▶ _Listed entries_:
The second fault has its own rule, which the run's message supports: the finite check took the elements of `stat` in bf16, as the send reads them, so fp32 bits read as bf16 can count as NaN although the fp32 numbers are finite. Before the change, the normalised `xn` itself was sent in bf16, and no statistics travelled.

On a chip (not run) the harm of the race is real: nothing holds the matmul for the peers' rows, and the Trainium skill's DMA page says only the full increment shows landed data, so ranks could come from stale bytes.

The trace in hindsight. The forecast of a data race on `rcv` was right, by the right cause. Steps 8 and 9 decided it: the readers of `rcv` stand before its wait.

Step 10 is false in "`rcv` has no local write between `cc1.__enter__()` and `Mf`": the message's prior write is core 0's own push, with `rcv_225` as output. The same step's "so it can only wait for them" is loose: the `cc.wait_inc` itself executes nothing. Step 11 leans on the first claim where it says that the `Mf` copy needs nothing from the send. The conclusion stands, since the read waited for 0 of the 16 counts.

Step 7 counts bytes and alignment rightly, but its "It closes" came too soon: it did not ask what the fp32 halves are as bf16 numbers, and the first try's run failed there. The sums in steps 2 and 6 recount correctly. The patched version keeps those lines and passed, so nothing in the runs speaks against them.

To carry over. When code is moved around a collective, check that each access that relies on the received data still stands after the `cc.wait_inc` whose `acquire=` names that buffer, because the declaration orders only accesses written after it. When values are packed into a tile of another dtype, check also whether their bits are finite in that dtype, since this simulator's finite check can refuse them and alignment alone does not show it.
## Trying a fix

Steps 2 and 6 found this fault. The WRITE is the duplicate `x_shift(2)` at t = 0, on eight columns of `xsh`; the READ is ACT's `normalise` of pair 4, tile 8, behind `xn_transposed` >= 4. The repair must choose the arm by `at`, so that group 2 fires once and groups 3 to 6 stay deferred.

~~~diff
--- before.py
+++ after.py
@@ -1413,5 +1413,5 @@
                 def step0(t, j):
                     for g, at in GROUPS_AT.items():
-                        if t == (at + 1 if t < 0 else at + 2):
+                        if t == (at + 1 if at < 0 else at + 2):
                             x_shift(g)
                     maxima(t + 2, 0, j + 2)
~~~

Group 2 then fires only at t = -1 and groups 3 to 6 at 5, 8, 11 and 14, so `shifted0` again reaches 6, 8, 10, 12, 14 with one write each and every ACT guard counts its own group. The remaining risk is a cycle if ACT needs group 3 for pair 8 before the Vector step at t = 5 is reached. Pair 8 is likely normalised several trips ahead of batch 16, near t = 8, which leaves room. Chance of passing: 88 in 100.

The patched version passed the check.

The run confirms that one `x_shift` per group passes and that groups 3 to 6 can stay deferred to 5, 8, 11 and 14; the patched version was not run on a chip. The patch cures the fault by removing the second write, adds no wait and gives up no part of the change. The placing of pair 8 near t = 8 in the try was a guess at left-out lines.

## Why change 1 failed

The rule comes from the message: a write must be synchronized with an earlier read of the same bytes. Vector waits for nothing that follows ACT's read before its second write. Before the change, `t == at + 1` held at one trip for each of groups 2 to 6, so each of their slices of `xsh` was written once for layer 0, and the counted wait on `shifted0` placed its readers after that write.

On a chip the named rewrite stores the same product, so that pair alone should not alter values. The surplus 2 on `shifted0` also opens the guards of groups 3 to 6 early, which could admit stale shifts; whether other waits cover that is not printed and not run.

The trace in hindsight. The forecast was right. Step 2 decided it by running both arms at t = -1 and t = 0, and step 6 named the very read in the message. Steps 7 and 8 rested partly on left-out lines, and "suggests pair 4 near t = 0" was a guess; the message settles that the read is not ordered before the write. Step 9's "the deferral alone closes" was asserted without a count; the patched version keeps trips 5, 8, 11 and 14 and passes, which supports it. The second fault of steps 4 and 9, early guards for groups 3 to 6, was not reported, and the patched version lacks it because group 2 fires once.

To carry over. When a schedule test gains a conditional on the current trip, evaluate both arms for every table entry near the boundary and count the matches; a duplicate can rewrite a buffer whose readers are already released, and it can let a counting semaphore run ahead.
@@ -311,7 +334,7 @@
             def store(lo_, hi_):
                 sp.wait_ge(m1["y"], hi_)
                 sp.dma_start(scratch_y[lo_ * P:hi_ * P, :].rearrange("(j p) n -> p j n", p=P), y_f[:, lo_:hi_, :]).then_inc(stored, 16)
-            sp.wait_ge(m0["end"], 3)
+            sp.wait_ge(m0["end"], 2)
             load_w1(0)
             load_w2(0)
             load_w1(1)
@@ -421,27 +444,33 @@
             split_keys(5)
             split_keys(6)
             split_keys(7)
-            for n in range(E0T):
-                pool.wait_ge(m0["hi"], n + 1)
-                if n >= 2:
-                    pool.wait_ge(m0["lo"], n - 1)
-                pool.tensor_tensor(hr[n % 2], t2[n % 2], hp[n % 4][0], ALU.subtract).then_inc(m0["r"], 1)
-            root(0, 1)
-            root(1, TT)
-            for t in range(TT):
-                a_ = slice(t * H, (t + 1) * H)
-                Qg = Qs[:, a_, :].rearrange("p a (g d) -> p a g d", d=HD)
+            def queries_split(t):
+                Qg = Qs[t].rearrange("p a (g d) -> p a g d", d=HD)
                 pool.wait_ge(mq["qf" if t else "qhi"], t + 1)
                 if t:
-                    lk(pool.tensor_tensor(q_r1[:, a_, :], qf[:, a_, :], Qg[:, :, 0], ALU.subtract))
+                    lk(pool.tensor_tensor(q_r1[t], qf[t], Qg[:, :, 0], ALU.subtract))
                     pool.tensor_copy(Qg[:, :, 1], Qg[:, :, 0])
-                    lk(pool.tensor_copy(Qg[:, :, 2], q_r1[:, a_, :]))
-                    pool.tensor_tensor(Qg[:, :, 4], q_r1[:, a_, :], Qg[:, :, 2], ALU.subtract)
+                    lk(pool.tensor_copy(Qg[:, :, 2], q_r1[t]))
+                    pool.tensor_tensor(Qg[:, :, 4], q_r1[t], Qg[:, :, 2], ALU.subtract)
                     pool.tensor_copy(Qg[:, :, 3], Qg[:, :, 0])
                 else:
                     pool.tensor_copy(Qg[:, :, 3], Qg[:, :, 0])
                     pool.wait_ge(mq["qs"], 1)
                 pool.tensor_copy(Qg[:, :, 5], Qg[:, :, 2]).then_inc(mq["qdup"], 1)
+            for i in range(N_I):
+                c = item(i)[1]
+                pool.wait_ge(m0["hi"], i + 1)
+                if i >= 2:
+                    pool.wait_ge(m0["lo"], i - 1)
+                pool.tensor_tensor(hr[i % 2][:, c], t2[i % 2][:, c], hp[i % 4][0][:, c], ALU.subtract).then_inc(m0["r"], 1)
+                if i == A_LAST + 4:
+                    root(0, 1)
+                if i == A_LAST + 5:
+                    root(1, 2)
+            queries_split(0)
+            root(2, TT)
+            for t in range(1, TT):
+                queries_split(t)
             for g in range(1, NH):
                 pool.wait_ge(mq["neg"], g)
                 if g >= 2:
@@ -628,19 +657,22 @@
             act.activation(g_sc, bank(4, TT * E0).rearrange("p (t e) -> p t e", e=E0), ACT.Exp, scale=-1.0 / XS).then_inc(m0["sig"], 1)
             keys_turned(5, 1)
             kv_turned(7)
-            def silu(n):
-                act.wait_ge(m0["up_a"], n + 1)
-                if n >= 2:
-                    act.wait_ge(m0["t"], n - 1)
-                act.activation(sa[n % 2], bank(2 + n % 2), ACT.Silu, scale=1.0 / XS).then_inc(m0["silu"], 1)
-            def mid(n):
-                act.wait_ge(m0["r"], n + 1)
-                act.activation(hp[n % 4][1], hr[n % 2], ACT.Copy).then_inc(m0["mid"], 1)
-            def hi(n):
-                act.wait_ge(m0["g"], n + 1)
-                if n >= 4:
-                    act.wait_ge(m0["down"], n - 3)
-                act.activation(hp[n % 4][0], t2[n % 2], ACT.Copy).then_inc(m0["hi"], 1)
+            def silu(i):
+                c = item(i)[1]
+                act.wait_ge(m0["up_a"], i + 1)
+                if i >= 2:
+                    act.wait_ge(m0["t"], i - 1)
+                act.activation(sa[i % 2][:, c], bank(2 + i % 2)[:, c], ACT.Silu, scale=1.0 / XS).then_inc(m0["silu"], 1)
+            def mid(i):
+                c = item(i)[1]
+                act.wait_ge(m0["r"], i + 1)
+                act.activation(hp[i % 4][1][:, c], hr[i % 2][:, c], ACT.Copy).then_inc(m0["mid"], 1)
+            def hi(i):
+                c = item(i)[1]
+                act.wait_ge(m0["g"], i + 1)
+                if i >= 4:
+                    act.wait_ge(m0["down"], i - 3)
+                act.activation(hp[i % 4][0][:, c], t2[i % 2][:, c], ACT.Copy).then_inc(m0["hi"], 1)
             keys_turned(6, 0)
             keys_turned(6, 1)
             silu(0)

▶ _The problem_:
Please give an exact restatement of only the lines from the beginning of the material above to the line with "Step 10 is false", inclusive.

▶ _Response below_:
The second fault has its own rule, which the run's message supports: the finite check took the elements of `stat` in bf16, as the send reads them, so fp32 bits read as bf16 can count as NaN although the fp32 numbers are finite. Before the change, the normalised `xn` itself was sent in bf16, and no statistics travelled.

On a chip (not run) the harm of the race is real: nothing holds the matmul for the peers' rows, and the Trainium skill's DMA page says only the full increment shows landed data, so ranks could come from stale bytes.

The trace in hindsight. The forecast of a data race on `rcv` was right, by the right cause. Steps 8 and 9 decided it: the readers of `rcv` stand before its wait.

Step 10 is false in "`rcv` has no local write between `cc1.__enter__()` and `Mf`": the message's prior write is core 0's own push, with `rcv_225` as output. The same step's "so it can only wait for them" is loose: the `cc.wait_inc` itself executes nothing. Step 11 leans on the first claim where it says that the `Mf` copy needs nothing from the send. The conclusion stands, since the read waited for 0 of the 16 counts.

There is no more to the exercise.